The next statement is a while loop that supplies the bytecode messages to naryBlock, testing the result and answering true if naryBlock answers true. valueWithArguments: is the block evaluation method that evaluates a block with a collection iof arguments, as opposed to value, value:, value:value: et al that take individual arguments. But valueWithArguments: takes an Array, not an OrderedCollection, so the OrderedCollection is copied to an Array before sending valueWithArguments:. As long as there are still isntructions to be processed (self atEnd is false), the body of the while loop removes the first bytecode message before adding a new one at the end. Finaly, if naryBlock never evaluates to true, scanForInstructionSequence: answers false.
So we’ve abstracted away from wrangling those instructions and created a custom control structure that evaluates a block with any length of instruction sequence from 1 to 15, answering whether that block evaluated to true. Neat.
So let’s apply this new method to our previous example. And let’s add another search that answers the converse, finding all sends of ensureFixupAt: or ensureNonMergeFixupAt: that are not preceded by a push of initalPC followed by a send of #-.
self systemNavigation browseAllSelect: [:m| (InstructionStream on: m) scanForInstructionSequence: [:a :b :c| a selector == #pushReceiverVariable: and: [a argument = 28 and: [b selector == #send:super:numArgs: and: [b argument = #- and: [c selector == #send:super:numArgs: and: [#(ensureFixupAt: ensureNonMergeFixupAt:) includes: c argument]]]]]]] localTo: Cogit; browseAllSelect: [:m| (InstructionStream on: m) scanForInstructionSequence: [:a :b :c| c selector == #send:super:numArgs: and: [(#(ensureFixupAt: ensureNonMergeFixupAt:) includes: c argument) and: [(a selector == #pushReceiverVariable: and: [a argument = 28 and: [b selector == #send:super:numArgs: and: [b argument = #-]]]) not]]]] localTo: Cogit
Nice.

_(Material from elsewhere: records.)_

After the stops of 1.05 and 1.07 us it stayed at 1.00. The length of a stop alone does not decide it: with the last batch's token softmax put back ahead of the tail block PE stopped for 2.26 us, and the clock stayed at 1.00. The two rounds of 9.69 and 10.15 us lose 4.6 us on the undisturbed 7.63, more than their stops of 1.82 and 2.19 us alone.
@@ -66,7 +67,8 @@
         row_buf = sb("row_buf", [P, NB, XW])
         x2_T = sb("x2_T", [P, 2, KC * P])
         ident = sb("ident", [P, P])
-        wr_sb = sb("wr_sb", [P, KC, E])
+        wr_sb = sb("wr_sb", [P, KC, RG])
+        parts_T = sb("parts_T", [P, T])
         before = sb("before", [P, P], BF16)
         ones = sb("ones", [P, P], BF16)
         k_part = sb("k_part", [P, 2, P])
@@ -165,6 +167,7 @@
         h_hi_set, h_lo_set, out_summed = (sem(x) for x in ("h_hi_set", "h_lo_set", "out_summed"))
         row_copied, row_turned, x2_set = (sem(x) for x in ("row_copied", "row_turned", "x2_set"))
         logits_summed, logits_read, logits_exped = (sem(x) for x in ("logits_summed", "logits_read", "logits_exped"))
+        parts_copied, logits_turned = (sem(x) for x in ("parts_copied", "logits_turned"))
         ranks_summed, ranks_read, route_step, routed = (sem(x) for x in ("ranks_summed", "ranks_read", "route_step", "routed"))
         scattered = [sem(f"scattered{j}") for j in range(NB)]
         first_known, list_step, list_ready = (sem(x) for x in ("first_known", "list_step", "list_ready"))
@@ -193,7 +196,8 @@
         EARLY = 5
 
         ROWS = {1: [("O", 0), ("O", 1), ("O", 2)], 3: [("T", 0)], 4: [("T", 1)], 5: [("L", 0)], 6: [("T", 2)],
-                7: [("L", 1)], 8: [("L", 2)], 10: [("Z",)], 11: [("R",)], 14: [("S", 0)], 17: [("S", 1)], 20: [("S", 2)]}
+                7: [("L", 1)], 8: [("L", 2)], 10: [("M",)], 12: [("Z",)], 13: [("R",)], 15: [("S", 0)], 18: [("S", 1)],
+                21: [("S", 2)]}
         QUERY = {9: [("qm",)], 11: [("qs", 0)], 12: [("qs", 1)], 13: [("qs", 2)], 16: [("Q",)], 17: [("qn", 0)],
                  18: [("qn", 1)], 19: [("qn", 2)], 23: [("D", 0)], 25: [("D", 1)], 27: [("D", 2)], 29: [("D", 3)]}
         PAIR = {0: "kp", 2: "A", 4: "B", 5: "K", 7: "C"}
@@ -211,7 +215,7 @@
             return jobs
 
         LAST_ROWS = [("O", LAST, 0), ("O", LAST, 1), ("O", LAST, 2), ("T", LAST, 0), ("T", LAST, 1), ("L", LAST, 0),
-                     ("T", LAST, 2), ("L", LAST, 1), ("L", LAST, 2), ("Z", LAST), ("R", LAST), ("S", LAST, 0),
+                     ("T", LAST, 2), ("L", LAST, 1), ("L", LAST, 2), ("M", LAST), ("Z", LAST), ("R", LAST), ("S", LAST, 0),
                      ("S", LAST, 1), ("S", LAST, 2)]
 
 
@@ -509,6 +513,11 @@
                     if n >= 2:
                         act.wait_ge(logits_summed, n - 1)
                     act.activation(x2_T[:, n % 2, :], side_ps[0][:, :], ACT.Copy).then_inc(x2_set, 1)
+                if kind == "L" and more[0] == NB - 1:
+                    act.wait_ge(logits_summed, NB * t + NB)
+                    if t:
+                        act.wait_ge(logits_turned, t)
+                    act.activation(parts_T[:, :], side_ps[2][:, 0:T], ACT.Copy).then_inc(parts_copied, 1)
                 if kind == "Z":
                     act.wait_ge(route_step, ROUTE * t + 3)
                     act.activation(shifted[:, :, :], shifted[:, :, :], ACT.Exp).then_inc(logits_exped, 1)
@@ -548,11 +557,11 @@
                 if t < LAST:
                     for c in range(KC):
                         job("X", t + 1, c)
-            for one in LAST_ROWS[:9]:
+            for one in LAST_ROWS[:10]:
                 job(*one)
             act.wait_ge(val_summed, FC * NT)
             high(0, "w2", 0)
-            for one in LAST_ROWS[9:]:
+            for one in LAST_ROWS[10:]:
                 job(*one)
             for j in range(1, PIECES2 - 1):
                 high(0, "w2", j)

And using this I find that the only such sends in the Just-in-Time compiler that don’t involve a "- initalPC" are overrides of ensureFixupAt: or ensureNonMergeFixupAt: in subclasses:
RegisterAllocatingCogit methods for compile abstract instructions ensureNonMergeFixupAt: targetIndex "Make sure there's a flagged fixup at the targetIndex (pc relative to first pc) in fixups. Initially a fixup's target is just a flag. Later on it is replaced with a proper instruction." | fixup | fixup := super ensureNonMergeFixupAt: targetIndex. fixup mergeSimStack ifNil: [self setMergeSimStackOf: fixup]. ^fixup
So indeed, it is safe to make the change.